Home /
Daerah
News
Pengelolaan BUMDes Jrengik Sampang Disorot: PJ Kades dan Perangkat Desa Bungkam, Warga Desak Audit
Pengelolaan BUMDes Jrengik Sampang Disorot: PJ Kades dan Perangkat Desa Bungkam, Warga Desak Audit
kompas jurnal news
Saturday, December 27, 2025, December 27, 2025 WIB
Last Updated
2025-12-27T14:58:06Z
Sampang Sabtu, 27 Desember 2025. Kompas Jurnal — Keberadaan serta pengelolaan Badan Usaha Milik Desa (BUMDes) Desa Jrengik, Kecamatan Jrengik, Kabupaten Sampang, kini menjadi sorotan publik.
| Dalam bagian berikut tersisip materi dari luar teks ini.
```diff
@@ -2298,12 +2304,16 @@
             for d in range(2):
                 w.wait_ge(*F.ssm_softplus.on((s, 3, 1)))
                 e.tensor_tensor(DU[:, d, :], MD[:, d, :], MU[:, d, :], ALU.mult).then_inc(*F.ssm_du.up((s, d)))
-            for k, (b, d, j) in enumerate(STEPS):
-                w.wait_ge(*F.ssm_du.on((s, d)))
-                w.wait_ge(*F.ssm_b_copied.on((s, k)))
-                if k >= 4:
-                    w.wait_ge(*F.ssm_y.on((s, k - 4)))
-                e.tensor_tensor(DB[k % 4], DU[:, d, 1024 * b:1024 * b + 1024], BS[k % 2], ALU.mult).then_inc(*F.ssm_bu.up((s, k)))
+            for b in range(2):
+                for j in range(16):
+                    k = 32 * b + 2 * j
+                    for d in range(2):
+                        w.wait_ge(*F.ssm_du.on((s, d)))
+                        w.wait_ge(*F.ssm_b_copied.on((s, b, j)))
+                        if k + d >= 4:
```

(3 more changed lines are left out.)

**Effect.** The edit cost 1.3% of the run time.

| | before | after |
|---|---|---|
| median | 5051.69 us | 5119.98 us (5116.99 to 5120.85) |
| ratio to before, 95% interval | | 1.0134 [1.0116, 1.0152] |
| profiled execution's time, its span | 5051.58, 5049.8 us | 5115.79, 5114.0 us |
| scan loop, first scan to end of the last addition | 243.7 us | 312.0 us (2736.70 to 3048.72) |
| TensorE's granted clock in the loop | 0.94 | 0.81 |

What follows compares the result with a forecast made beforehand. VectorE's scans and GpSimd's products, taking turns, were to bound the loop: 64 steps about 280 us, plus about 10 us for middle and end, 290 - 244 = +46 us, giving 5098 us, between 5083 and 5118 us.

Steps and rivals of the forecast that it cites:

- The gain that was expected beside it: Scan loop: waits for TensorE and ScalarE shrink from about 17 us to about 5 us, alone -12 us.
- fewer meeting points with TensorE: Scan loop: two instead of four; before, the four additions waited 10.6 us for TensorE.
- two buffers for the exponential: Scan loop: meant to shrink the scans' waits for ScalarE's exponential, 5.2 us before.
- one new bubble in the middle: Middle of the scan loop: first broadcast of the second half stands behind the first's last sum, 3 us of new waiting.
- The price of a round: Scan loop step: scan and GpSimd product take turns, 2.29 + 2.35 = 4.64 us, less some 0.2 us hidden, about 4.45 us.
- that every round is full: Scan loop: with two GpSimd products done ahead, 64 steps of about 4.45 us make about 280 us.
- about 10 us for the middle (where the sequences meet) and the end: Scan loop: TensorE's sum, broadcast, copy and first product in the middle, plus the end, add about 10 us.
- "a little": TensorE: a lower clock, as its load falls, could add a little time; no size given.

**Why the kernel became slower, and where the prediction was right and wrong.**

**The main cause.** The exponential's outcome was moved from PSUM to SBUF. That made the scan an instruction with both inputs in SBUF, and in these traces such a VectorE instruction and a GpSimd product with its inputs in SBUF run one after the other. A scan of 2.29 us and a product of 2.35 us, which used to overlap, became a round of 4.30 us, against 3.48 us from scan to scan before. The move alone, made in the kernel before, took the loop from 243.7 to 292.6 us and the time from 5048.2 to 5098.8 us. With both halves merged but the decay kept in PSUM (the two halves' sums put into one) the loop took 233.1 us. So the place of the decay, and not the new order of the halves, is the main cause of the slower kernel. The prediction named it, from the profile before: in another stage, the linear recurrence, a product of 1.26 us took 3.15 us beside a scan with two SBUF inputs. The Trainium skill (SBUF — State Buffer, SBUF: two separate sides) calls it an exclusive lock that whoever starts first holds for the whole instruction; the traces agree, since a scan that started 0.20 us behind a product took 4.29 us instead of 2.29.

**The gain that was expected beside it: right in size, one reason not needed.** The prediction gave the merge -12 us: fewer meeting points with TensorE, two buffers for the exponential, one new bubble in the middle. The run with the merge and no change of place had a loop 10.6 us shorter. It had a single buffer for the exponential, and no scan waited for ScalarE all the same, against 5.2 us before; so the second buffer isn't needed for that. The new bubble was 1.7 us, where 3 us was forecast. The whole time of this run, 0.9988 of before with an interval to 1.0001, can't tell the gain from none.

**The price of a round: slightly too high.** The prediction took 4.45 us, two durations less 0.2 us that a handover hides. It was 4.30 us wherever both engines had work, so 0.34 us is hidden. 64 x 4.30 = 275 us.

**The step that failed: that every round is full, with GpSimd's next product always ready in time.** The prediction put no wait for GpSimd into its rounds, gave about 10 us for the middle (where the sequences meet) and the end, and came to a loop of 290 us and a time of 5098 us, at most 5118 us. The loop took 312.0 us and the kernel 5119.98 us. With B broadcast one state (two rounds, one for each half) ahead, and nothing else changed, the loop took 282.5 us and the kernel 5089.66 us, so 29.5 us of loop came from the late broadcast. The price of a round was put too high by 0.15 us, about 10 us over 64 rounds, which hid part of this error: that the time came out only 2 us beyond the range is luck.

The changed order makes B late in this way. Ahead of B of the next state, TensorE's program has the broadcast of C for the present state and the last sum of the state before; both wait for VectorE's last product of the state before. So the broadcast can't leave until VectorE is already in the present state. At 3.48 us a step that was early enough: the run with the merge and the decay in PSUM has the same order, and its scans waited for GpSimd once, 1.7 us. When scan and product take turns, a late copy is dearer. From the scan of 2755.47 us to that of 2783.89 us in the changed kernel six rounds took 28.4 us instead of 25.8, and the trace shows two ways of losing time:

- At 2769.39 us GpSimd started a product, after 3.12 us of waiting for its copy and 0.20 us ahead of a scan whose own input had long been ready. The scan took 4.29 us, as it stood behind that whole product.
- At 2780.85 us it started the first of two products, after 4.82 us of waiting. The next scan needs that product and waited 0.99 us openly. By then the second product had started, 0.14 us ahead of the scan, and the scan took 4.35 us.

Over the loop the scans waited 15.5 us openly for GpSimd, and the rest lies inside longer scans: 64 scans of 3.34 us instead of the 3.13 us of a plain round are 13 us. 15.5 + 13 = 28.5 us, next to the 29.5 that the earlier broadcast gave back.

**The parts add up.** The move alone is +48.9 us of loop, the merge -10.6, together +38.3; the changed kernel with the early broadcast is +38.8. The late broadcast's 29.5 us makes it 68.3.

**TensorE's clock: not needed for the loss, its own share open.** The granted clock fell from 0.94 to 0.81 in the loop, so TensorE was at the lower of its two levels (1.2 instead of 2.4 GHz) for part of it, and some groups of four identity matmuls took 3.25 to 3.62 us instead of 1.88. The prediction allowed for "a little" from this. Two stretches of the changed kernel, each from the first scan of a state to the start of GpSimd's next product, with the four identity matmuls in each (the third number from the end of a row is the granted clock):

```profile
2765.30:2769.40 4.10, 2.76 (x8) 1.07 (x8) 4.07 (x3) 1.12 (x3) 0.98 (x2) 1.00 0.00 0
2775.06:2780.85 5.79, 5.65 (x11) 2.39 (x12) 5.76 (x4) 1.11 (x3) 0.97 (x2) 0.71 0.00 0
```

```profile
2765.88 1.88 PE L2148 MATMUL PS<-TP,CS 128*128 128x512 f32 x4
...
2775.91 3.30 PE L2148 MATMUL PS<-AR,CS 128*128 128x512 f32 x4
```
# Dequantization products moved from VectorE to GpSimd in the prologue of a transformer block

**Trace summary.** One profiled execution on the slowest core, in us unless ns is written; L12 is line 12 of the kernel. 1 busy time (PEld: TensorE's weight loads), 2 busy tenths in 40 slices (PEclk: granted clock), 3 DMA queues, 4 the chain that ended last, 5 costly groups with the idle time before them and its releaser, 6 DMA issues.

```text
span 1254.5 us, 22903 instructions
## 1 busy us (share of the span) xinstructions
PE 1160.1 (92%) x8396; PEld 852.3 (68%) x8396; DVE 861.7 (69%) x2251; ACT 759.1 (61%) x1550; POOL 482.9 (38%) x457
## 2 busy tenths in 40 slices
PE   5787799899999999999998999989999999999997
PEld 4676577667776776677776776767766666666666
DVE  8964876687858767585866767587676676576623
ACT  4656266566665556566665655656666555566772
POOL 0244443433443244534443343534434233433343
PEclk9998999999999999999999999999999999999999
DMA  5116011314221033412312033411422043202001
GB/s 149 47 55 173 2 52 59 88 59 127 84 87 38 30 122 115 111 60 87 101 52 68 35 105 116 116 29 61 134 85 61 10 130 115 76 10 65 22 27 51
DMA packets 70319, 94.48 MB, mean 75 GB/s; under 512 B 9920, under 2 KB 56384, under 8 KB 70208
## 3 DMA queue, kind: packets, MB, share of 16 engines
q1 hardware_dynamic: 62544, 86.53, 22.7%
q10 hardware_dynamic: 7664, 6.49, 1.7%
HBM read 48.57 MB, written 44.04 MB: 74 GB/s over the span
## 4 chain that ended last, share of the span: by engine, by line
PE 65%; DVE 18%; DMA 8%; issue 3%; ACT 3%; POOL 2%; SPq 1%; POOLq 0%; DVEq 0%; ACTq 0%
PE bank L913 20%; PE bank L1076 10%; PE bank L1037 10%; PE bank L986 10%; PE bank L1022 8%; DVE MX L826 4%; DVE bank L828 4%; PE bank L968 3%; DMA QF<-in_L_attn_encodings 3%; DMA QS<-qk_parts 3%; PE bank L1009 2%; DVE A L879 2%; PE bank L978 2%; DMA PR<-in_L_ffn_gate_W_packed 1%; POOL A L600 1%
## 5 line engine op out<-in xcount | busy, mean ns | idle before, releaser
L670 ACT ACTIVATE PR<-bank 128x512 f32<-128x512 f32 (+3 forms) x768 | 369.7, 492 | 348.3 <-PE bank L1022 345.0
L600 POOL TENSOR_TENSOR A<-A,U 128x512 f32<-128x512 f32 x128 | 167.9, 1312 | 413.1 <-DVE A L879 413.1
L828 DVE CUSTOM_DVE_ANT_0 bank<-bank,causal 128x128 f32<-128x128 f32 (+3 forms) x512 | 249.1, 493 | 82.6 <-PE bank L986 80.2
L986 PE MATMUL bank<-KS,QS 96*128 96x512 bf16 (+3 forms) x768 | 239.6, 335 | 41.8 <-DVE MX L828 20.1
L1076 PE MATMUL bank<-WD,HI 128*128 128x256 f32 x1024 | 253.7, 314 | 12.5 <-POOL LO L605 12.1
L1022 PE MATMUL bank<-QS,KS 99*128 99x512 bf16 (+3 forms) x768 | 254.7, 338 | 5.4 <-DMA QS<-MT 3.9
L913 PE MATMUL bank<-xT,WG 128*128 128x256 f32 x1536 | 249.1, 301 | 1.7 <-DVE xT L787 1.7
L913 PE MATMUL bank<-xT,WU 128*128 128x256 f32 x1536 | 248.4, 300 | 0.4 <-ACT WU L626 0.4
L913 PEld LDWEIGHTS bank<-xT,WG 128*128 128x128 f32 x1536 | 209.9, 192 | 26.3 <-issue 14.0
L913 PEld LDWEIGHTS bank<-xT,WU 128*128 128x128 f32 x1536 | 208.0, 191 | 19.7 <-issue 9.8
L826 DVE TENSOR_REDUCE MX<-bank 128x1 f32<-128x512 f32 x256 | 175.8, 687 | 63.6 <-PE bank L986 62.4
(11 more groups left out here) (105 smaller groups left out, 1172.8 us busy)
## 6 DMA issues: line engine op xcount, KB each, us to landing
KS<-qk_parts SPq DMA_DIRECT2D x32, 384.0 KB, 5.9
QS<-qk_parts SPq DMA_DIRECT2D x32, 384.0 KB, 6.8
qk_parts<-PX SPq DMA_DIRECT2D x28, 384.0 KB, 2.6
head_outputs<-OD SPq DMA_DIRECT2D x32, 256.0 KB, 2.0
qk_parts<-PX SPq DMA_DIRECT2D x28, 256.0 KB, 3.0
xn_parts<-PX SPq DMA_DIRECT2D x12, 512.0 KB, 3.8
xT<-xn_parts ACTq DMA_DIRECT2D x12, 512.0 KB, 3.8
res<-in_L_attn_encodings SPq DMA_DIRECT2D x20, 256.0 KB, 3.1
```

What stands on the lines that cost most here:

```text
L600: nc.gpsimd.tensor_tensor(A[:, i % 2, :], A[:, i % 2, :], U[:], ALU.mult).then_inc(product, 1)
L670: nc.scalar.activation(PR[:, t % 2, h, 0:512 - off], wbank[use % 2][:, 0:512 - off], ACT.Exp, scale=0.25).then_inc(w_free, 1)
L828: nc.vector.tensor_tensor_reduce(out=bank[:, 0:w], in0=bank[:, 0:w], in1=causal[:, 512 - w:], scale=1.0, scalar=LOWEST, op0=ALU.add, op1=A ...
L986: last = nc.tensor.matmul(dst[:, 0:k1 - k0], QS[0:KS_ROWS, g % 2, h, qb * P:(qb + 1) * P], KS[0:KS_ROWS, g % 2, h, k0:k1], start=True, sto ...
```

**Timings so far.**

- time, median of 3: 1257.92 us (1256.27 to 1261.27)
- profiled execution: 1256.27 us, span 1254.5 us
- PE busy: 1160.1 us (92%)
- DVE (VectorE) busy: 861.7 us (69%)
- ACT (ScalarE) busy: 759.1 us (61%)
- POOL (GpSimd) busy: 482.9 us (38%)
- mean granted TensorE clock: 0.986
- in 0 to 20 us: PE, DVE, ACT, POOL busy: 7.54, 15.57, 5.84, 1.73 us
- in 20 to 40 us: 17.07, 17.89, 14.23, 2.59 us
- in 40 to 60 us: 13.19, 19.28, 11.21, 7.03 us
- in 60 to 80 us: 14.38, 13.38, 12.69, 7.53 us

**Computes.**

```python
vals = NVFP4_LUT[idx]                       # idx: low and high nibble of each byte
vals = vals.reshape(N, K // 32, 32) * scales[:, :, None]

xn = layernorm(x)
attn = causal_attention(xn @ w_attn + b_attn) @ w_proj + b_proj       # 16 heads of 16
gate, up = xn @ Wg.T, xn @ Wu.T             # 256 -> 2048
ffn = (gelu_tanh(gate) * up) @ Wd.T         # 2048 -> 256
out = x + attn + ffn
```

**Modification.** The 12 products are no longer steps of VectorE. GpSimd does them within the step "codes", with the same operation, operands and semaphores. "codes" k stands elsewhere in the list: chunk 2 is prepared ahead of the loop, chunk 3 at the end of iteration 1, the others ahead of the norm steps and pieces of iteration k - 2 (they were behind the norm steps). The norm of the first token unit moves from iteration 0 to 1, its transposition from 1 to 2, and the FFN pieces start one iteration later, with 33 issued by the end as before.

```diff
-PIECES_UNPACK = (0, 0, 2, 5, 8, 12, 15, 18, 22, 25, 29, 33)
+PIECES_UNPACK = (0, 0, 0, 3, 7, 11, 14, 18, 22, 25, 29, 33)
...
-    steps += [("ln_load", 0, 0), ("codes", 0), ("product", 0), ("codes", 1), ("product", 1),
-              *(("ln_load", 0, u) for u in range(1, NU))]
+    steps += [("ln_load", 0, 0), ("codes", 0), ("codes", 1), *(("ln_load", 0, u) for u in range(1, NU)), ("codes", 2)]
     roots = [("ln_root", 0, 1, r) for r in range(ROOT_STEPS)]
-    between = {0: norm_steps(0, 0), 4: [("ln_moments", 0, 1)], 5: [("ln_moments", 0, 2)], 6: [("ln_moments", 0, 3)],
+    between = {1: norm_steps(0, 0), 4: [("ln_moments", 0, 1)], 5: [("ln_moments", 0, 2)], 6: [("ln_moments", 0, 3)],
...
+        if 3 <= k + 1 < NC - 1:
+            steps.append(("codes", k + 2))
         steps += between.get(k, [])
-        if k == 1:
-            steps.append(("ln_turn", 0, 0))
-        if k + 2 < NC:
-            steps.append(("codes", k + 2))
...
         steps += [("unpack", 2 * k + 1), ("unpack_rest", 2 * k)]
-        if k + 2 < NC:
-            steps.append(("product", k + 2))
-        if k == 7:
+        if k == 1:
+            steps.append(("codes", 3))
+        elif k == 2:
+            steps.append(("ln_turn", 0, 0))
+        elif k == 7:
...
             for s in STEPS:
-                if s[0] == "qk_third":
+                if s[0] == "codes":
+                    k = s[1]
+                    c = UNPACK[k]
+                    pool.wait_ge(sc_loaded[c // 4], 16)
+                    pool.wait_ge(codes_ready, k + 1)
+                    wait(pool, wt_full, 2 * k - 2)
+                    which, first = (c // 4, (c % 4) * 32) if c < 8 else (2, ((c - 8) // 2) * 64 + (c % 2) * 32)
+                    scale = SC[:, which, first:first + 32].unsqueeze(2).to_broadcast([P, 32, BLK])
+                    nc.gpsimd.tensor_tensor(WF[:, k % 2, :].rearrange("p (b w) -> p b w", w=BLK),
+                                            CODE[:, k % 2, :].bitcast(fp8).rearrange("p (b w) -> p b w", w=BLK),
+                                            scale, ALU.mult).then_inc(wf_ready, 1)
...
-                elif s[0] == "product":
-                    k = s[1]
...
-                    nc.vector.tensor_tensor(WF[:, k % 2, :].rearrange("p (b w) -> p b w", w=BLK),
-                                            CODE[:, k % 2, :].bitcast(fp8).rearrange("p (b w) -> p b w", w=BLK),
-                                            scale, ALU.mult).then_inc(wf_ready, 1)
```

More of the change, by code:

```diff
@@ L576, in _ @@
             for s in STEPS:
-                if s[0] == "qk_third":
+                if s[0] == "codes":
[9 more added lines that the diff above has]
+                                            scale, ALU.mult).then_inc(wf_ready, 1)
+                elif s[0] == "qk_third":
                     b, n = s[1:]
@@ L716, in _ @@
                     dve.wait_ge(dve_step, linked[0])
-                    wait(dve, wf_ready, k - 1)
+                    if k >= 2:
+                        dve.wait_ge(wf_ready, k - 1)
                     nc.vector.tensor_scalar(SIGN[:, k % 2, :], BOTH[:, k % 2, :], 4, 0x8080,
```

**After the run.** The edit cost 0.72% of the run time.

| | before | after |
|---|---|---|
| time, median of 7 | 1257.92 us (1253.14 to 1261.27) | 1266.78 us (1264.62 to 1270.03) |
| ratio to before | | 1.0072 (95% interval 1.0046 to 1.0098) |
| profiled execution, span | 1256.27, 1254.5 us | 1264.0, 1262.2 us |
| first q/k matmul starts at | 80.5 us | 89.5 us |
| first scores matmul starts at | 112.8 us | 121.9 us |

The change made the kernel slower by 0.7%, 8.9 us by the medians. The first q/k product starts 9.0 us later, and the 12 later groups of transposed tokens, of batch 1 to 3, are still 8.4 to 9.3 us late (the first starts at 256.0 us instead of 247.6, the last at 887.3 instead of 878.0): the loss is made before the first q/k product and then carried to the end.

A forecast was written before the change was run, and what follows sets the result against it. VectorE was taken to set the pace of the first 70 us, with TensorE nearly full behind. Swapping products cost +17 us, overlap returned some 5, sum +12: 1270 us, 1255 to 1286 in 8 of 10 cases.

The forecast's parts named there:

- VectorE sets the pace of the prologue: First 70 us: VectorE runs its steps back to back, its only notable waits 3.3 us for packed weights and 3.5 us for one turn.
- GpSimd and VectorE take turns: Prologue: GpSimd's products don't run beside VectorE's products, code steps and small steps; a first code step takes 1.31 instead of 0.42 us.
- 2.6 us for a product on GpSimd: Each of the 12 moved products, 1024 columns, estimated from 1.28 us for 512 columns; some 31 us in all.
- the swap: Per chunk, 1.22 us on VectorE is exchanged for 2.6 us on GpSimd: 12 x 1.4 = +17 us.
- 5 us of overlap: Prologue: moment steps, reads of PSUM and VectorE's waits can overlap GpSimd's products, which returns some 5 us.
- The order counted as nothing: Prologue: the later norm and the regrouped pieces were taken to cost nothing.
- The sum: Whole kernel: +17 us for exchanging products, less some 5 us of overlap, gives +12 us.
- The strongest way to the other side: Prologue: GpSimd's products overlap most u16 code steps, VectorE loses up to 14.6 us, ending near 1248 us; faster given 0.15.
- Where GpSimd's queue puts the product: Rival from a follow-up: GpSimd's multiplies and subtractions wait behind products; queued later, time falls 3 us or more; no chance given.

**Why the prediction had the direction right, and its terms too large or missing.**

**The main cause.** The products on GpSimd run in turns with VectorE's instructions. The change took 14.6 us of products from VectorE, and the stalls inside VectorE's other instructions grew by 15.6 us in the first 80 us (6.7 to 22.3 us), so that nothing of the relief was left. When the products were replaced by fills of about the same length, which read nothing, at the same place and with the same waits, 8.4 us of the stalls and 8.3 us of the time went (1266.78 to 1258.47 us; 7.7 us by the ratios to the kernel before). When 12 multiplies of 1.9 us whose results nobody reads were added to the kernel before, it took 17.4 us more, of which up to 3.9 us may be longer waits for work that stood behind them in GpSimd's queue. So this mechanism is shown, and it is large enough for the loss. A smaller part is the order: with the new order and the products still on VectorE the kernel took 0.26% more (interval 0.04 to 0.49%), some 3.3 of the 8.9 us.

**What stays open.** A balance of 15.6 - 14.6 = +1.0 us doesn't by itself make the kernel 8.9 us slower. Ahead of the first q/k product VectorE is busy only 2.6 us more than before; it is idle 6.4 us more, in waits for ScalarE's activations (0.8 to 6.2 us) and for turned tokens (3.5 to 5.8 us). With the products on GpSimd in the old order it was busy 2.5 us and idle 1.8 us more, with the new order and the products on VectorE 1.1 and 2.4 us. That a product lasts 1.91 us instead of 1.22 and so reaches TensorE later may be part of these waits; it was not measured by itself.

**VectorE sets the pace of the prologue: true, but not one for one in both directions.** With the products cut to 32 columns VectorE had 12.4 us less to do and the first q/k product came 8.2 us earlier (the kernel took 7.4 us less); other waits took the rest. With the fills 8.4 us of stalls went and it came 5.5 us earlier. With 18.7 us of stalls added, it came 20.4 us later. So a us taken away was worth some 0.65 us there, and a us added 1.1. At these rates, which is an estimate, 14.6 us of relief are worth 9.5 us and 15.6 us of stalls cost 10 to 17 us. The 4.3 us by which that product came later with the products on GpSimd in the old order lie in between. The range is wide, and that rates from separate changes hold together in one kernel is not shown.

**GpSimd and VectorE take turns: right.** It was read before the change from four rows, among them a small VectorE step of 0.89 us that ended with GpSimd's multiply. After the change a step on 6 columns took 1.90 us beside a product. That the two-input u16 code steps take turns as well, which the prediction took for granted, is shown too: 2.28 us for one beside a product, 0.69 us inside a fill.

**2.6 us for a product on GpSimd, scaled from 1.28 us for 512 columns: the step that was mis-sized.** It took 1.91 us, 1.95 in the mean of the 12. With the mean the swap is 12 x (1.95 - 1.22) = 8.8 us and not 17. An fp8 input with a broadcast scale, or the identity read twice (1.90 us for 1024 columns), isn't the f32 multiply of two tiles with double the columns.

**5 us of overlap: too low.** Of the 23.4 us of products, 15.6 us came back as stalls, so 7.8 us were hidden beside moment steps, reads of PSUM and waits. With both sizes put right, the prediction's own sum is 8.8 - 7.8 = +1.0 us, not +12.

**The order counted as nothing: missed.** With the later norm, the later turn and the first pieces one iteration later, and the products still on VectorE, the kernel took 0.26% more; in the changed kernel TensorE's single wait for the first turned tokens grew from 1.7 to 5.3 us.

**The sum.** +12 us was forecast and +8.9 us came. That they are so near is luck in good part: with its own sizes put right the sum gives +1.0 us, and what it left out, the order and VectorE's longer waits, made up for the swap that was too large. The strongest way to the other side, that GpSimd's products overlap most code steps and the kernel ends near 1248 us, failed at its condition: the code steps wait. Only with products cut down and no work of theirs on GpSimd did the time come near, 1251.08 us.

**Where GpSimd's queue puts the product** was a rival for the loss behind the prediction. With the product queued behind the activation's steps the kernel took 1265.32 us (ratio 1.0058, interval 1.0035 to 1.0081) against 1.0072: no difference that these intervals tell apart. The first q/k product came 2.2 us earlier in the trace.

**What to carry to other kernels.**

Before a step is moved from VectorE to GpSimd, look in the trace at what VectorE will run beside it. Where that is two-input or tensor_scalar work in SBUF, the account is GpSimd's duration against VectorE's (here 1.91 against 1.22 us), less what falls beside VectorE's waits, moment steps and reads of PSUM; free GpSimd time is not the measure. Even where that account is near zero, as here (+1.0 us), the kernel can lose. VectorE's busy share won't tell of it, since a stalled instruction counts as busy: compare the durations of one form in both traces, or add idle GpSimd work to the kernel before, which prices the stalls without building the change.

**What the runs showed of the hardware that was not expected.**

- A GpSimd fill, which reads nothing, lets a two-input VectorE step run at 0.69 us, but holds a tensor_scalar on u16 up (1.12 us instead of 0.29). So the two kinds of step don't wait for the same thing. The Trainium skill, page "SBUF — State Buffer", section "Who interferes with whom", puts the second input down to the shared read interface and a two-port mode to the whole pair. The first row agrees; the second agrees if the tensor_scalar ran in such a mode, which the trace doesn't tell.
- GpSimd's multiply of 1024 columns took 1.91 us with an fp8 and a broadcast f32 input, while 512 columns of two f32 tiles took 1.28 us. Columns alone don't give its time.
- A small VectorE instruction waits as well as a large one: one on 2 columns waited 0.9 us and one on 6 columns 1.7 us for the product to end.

Minimnya informasi yang diberikan pihak pemerintah desa menimbulkan tanda tanya besar di tengah masyarakat.
Tim penyelidikan berupaya memberikan klarifikasi kepada Pejabat (PJ) Kepala Desa Jrengik terkait pengelolaan dana dan aktivitas BUMDes. Namun hingga berita ini diturunkan, PJ Desa Jrengik melaporkan sulit ditemui maupun dihubungi, sehingga proses konfirmasi tidak membuahkan hasil.
Upaya serupa juga dilakukan pada salah satu perangkat Desa Jrengik bernama Yanto. Sayangnya, yang bersangkutan enggan memberikan keterangan terkait dana maupun kegiatan BUMDes. Sikap tertutup tersebut semakin memicu spekulasi dan keresahan di kalangan masyarakat.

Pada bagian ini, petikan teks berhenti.